"Hey, still going at it in there?" Aiden appeared at the end of the hallway with a tray.
"They just finished round fifty million," I said morosely.
"Good." He walked to the door and tapped it.
A moment later, a weary looking Geo opened the door. There was a moment where I locked eyes with Liora, who was sitting on the bed, a blanket drawn around her. She looked . . . satisfied. Well-loved. Her dark hair was messy, her lips pink from kissing and her skin flushed, but not with heat, with lovemaking.
It hurt my heart. I wanted to go to her, to love her, to knot her, but even tired, she was shooting daggers at me.
Geo took the tray from Aiden and went back into the room. He kicked the door shut, cutting off my view of my omega. Even if she wasn't mine anymore, my heart couldn't give her up.
"Why were we so dumb?" I groaned, thumping my head against the wall.
"We put success and money over a woman who loved us without condition." Aiden slid down to sit beside me, looking broken.
"Is this our life now? Sitting outside a room while another alpha takes care of her?"
"No. He'll take her away and we'll never see her again."
That sent a stab of pain through my heart. It had hurt when we realized what we'd done. After we signed away our rights, and came home. The pain hadn't been immediate, but within a week, we'd realized that Liora had left a huge hole in our lives. It wasn't about the sex or having to take care of an omega, it was about missing an integral part of ourselves.
I needed to talk to her, but how? She was deep in her heat and those usually lasted five or six days for her. We were only 48 hours into this one. I thudded my head against the wall again.
"Go take a shower, you stink," Finn said, coming in. He handed us each an energy drink and glared at me. "Seriously. Go."

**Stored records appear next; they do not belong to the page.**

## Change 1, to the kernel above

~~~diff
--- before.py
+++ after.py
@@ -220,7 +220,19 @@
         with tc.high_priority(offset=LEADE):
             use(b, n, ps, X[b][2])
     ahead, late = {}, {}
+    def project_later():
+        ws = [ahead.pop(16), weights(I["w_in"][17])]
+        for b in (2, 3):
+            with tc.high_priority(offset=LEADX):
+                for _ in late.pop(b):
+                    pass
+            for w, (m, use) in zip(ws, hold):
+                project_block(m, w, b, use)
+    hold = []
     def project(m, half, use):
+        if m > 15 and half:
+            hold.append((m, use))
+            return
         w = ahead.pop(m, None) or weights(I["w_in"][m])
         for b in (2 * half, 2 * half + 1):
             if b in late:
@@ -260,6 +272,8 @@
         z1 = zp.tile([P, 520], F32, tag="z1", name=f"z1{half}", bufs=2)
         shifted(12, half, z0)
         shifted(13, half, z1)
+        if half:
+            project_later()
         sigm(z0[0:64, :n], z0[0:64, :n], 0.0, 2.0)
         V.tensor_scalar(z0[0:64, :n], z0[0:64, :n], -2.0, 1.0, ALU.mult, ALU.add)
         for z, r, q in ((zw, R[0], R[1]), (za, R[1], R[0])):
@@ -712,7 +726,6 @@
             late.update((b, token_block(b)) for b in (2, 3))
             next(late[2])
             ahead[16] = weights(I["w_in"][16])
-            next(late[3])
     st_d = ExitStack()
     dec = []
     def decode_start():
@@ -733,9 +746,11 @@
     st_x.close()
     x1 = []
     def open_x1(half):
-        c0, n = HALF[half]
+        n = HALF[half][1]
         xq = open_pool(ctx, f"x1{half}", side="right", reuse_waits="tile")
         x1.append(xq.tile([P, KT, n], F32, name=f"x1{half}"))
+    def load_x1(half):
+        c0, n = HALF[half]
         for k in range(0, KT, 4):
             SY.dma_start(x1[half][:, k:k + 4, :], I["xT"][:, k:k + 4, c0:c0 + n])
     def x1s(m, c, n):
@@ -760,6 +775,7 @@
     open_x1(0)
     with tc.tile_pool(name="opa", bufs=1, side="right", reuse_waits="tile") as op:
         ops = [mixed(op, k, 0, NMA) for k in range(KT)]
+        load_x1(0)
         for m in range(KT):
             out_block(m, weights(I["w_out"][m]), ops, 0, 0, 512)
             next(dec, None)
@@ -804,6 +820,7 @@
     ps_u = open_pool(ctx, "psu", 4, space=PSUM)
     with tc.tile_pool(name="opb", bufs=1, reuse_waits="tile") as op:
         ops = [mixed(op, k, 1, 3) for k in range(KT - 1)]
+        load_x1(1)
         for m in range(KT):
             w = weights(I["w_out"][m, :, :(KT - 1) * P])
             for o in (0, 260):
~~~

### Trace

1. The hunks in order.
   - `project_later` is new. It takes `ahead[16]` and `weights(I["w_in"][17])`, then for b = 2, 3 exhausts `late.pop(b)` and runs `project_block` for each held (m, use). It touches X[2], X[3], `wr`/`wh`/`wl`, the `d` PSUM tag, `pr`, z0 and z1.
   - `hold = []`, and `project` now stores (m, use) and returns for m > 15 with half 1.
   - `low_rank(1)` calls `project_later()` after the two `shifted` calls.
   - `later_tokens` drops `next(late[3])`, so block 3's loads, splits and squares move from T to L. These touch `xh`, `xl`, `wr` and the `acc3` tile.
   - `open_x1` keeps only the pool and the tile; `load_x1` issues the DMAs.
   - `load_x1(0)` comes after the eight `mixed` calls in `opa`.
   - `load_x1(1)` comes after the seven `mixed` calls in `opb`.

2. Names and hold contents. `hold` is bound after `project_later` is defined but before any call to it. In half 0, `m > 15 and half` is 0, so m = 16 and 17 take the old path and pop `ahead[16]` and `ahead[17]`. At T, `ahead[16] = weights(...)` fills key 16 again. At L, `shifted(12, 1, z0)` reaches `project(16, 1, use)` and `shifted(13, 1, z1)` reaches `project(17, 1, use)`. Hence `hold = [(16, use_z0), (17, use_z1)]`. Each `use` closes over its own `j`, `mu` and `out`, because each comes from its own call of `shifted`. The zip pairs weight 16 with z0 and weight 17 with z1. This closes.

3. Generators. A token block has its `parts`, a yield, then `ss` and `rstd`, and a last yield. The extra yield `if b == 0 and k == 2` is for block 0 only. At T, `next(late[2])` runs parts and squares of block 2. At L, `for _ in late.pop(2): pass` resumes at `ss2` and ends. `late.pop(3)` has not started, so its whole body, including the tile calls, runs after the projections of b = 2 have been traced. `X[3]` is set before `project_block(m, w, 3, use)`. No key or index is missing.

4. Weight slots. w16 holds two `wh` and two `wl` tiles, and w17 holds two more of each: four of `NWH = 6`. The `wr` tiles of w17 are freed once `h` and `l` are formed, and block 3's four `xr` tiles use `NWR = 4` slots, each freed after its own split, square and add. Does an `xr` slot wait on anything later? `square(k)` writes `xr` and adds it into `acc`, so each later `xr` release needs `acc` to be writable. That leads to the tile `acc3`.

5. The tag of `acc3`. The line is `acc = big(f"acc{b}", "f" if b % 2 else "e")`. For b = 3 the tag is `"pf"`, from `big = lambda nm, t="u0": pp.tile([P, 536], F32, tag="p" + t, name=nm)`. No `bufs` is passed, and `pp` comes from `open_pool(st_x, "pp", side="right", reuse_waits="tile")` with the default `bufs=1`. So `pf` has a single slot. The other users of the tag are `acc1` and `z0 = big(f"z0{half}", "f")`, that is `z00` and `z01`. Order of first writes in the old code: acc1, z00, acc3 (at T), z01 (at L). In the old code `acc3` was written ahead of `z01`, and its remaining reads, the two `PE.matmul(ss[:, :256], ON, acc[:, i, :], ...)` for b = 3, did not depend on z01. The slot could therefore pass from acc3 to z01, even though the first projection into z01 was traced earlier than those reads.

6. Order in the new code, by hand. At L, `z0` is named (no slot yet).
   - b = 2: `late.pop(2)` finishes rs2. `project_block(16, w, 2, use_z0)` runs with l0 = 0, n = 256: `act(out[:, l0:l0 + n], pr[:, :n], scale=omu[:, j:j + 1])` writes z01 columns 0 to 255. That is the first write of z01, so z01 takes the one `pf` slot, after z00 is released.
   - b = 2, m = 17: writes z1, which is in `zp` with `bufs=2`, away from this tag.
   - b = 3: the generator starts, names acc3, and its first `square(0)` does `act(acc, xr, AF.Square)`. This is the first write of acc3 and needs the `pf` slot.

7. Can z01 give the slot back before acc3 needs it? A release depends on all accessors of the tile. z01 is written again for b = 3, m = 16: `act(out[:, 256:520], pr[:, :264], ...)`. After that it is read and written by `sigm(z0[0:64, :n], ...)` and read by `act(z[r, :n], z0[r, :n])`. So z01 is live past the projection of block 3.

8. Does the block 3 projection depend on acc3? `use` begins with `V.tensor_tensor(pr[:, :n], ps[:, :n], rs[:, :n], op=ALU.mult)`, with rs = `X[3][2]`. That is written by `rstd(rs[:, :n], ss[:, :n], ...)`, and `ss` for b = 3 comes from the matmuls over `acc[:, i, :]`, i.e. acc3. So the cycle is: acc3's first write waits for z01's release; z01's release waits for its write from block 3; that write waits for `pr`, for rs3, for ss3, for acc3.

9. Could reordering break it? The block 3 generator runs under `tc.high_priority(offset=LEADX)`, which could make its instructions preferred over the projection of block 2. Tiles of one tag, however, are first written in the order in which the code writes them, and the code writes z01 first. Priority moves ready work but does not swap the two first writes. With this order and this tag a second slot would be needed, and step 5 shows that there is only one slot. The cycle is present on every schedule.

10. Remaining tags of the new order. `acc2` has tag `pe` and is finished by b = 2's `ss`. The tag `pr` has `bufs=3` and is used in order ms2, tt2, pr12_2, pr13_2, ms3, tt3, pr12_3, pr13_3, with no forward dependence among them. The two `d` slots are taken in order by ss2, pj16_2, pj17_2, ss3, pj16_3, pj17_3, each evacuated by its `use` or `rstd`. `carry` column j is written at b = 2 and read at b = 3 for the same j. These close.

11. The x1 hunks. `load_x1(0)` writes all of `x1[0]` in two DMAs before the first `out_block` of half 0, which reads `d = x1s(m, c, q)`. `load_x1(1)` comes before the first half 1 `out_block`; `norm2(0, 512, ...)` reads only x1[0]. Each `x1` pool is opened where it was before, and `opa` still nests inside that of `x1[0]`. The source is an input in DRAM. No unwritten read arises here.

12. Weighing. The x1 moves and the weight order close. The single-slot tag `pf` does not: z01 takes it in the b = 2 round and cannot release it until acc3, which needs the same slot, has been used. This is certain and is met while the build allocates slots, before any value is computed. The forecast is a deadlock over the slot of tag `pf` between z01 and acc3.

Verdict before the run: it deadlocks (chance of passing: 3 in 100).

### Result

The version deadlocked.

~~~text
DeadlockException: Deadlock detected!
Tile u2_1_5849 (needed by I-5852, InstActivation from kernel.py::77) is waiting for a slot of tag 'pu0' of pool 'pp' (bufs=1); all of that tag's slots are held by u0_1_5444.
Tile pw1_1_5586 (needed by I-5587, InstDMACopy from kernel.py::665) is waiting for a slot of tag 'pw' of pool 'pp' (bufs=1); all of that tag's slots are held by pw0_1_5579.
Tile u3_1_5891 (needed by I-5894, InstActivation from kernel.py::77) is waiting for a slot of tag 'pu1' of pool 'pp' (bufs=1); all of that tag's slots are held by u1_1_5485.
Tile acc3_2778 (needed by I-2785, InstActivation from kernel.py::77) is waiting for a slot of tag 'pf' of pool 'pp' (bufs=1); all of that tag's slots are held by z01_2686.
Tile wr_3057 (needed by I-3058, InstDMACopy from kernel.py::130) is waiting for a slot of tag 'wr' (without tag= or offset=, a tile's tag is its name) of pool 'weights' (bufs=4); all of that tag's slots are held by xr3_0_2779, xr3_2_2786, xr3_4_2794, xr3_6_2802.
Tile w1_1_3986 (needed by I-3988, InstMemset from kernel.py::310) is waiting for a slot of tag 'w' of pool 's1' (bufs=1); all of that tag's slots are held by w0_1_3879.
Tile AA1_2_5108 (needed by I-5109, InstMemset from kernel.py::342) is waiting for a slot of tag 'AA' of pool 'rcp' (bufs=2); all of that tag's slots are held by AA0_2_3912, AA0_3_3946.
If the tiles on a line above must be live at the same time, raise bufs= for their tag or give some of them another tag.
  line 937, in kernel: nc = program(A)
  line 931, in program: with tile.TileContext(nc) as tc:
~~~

He was right. Even I could smell how ripe I was. Getting to my feet, I opened the drink and chugged it as I headed upstairs. It took me five minutes to scrub myself clean, another twenty to fist myself to completion three times, thinking about Liora moaning and begging for a knot. She'd always done that and now it drove me insane, making me hard again and again.
Finally somewhat sated and definitely clean, I headed downstairs. Finn was in the kitchen and he called me over. "We're going to stop moping around, make a plan, and get some good food into us."
Aiden was already sitting at the table, so I helped Finn carry in a lasagna and garlic bread, then took my place at the head of the table. It was too empty without our girl, just like it had been the past two years. A lump formed in my stomach, but I forced myself to eat anyway.
"After we eat, we're all going to go to sleep and start new in the morning," Finn said.
"I'm not leaving her alone in there," I said blearily. I hadn't slept in days.
"You are. No arguments."
"Who died and made you boss?" Aiden grumped at Finn.
Finn looked at us. "We fucked up and we need to make it up to her. We can't actually make up two fucking years of abuse though, so we go into this knowing that she will never forgive us, but that we need to make amends."
"How?" Aiden bit savagely into his garlic bread. "What will make a difference to her now? She's been broken and hurt by other alphas, by us."
"First, we stop judging Geo. He's obviously what she wants right now and that means no dirty looks, no comments. Just make his life really, really easy."
I nodded. I'd heard all the work he was putting in. Even the soft pillow talk that I couldn't actually understand, filtered through. He was definitely good at this, job or not.
"I made a list of things we can do," Finn said. He pulled a crumpled sheet of paper out of his pocket. "We're going to pick some of the ideas and make them happen."
He smoothed the paper out on the table and started reading off all the things he'd written there.
I had to admit, the man had some good ideas. He'd obviously spent a lot of time thinking about this and I knew we had to at least try this. If we didn't, we'd end up losing Liora completely. And if we did, maybe, just maybe, she'd let us stay in her life, even as friends.
"Let's do this," I said, leaning forward. And we started to plan.